Despite this successful approach, two key challenges remain in further increasing the number of channels: (1) size and light intensity variation between the successive diffraction orders and (2) limited field-of-view (FOV) of the smartphone camera for the increased number of channels where extension in the 1D plane is necessary. To overcome the limitations, further advancement of the instrument has been made where a novel concept of diffraction grating holographic imaging is applied to converge and capture the multiple diffraction orders of two-dimensional (2D) grating within the limited field-of-view of the smartphone’s camera detector. This also eliminates the requirement of collection, collimating and convergence optics as used in conventional spectrometer systems. As proof-of-concept, a customized 2D grating composed of two identical thin-film 1D gratings orthogonally stacked together is utilized to diffract the light rays emanating from a broadband visible source and produce four identical 1st orders dispersive diffraction in two orthogonal axes. The smartphone camera captures the diffraction orders within its solid angle – a quad-channel spectrometer exploiting the 2D properties of a CMOS detector is demonstrated. Mindful of losses, further increases in channel numbers is possible by simply increasing the number of gratings (N) within the stack spatially separated by an angle θ_N=(180°)⁄N between successive grating axes. The instrument offers an ultra-low-cost (< 14 USD), lightweight (~ 175 gm), high throughput, rugged and small form factor multichannel spectrometer ideal for field use as well as a laboratory benchtop alternative.
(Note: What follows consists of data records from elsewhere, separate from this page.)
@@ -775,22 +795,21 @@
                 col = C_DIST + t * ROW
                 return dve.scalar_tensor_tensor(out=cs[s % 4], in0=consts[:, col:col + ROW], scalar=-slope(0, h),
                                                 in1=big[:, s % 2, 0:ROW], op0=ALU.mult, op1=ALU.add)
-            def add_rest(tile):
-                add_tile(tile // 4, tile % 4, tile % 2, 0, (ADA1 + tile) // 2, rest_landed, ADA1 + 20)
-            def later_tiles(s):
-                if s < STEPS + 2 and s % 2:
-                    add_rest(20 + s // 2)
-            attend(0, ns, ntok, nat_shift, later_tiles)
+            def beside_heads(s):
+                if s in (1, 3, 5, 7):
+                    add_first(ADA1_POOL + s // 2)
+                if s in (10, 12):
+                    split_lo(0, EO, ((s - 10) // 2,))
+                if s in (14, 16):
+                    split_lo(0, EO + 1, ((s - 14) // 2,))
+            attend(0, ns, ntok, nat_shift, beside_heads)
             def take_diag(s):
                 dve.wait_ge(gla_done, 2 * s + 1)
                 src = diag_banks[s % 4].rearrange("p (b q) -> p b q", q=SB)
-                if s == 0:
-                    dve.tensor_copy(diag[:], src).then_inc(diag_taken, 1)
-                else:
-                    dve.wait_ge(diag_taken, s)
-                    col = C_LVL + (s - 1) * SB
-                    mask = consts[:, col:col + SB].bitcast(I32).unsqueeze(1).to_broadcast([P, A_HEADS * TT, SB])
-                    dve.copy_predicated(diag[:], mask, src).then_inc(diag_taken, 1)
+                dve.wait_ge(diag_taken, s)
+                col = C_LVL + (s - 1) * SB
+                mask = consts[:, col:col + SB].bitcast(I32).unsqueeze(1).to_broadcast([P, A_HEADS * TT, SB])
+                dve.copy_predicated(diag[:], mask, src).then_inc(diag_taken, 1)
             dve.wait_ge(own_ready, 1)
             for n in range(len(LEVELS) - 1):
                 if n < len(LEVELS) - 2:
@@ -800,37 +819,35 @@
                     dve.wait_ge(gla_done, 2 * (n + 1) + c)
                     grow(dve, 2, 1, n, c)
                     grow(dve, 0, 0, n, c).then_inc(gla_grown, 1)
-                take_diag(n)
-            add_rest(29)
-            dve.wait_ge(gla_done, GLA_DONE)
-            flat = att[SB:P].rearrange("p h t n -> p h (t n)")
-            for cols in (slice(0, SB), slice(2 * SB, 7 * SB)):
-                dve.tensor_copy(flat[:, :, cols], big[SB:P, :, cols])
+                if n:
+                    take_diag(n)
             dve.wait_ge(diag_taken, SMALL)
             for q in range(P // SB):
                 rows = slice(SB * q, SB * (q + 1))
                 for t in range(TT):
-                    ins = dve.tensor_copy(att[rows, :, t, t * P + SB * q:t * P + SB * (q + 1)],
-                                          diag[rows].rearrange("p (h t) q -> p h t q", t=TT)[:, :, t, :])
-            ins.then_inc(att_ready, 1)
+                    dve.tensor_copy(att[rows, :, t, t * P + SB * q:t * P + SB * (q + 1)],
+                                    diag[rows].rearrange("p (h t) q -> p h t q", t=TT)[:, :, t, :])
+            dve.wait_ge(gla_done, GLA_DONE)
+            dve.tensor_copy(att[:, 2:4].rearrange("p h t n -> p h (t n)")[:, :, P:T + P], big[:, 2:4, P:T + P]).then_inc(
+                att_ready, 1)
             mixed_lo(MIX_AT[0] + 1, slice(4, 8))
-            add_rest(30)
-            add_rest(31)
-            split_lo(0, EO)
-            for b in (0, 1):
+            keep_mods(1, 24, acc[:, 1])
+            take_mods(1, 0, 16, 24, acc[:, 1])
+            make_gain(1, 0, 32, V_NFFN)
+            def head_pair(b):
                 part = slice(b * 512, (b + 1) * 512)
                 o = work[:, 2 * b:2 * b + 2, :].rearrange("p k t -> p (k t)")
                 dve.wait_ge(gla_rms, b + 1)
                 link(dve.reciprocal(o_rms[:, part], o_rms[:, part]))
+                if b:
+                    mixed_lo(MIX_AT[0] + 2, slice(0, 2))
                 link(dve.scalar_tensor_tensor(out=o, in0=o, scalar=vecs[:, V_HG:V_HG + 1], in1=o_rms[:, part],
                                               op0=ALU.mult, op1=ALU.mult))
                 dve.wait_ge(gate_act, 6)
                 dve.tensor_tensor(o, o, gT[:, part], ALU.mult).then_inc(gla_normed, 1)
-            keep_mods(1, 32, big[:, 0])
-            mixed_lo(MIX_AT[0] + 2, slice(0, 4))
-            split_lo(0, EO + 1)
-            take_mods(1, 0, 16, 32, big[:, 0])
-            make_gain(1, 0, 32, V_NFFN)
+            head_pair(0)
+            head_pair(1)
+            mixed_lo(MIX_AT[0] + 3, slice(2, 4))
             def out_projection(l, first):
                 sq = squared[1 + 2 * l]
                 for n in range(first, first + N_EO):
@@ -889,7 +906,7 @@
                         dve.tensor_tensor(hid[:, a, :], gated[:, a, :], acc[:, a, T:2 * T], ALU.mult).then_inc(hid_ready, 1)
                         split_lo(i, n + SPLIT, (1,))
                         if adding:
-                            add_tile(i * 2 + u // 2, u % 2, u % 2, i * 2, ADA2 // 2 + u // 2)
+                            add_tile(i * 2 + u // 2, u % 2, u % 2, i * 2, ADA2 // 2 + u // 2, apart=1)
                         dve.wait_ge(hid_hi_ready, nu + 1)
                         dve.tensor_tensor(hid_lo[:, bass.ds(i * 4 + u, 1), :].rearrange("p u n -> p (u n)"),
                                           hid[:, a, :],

To evaluate the performance of the instrument, three chemically and biologically significant parameters are measured simultaneously: - (a) iron concentration [Fe], (b) chlorine concentration [Cl], and (c) pH of the drinking water. The smartphone data of [Fe], [Cl], and pH measurements are in good agreement with the standard meter readings and have an average accuracy of 97.5%, 96.7% and 98.3% respectively. Moreover, spectral detection range of the smartphone spectrometer is extended from visible band to near infrared band (∆λ = 400 – 799 nm) to detect chlorophyll-a in olive oil samples by tailoring the camera module of smartphone.
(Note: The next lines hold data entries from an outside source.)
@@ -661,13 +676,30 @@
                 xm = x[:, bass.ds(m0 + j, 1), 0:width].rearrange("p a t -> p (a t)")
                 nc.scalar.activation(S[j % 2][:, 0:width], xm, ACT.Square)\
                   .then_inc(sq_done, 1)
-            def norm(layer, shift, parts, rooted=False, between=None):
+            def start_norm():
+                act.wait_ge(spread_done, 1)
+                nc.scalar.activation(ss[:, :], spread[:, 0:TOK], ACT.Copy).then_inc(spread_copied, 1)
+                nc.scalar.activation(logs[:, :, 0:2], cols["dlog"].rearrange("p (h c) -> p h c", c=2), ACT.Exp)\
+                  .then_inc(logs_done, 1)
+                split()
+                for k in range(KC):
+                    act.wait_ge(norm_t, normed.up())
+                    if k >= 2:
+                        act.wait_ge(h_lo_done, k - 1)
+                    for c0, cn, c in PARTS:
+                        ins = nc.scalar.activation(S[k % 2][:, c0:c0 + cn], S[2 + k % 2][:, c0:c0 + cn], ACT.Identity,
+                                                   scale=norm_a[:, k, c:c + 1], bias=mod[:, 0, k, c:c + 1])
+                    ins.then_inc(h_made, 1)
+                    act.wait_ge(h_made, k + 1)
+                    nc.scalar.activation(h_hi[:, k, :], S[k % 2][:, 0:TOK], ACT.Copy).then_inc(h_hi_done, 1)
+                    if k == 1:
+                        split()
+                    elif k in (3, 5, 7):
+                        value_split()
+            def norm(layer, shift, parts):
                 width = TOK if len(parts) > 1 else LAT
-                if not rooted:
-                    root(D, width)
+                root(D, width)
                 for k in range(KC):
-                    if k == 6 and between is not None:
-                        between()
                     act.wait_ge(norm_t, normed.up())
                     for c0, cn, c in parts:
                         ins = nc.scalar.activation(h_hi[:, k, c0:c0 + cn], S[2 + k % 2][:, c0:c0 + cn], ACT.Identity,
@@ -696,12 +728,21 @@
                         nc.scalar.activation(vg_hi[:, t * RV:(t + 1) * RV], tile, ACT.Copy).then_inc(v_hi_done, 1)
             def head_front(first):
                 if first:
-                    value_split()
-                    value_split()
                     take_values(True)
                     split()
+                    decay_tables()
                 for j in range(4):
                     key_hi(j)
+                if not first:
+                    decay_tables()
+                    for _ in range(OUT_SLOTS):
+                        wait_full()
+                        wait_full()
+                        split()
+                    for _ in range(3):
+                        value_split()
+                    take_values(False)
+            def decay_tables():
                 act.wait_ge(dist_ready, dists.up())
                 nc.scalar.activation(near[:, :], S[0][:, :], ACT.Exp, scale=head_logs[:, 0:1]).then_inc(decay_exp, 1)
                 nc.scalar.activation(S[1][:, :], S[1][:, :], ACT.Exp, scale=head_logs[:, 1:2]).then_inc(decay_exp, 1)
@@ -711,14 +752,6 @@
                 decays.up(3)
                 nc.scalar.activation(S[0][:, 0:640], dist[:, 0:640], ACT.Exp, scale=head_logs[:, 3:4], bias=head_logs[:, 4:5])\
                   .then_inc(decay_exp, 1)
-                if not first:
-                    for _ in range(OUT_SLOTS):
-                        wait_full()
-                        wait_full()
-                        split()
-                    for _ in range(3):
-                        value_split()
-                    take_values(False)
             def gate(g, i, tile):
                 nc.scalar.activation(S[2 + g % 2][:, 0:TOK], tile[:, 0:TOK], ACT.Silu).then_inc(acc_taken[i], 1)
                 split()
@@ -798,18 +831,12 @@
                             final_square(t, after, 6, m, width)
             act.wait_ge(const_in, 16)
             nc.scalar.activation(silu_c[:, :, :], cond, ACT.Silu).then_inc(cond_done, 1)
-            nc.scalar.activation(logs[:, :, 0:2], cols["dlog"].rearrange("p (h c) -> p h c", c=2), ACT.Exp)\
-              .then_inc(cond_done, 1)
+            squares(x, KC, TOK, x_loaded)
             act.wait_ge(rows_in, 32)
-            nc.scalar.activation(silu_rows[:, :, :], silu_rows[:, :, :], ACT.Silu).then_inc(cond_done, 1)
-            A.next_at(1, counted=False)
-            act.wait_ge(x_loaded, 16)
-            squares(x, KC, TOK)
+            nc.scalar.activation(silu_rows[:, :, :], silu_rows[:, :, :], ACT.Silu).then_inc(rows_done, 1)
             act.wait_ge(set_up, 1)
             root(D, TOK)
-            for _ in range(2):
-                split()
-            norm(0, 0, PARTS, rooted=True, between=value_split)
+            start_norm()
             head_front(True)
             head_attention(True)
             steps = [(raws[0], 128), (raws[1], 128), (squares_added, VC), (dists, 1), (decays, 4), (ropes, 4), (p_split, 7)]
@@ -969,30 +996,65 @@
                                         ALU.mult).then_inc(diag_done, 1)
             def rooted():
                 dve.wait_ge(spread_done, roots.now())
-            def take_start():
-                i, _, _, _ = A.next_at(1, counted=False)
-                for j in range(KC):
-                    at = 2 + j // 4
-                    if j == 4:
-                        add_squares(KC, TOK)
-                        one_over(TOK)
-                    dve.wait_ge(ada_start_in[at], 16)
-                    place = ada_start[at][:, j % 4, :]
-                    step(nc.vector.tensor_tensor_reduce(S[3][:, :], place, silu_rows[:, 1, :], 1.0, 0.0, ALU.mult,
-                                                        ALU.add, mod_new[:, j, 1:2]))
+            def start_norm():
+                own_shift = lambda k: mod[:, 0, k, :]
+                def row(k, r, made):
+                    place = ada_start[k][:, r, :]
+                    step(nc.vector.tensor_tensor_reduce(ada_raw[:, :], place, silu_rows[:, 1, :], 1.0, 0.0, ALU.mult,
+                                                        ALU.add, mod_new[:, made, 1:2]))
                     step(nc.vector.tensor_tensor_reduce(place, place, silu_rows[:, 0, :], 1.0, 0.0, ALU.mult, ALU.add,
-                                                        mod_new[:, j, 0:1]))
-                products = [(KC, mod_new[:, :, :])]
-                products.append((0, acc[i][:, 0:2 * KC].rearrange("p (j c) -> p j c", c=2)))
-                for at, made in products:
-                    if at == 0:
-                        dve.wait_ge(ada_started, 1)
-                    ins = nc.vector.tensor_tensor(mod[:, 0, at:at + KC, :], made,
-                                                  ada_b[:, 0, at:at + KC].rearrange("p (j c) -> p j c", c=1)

Thus, smartphone-based multichannel spectrometers have been instrumented for ultra-low-cost concurrent spectral measurements of multiple samples (analytes) in the field. The entirely new concepts such as utilization of multiple diffraction orders, 2D diffraction grating imaging technique, nonlinear wavelength distribution along the diffraction direction, and refractive index sensitive spectral detection have been proposed to design, fabricate and calibrate these instruments. The proposed novel concepts especially 2D diffraction grating imaging technique not only contribute to the fundamental knowledge of smartphone-based multichannel instrumentation but also it will break up the traditional trend of commercial spectroscopic instrumentation.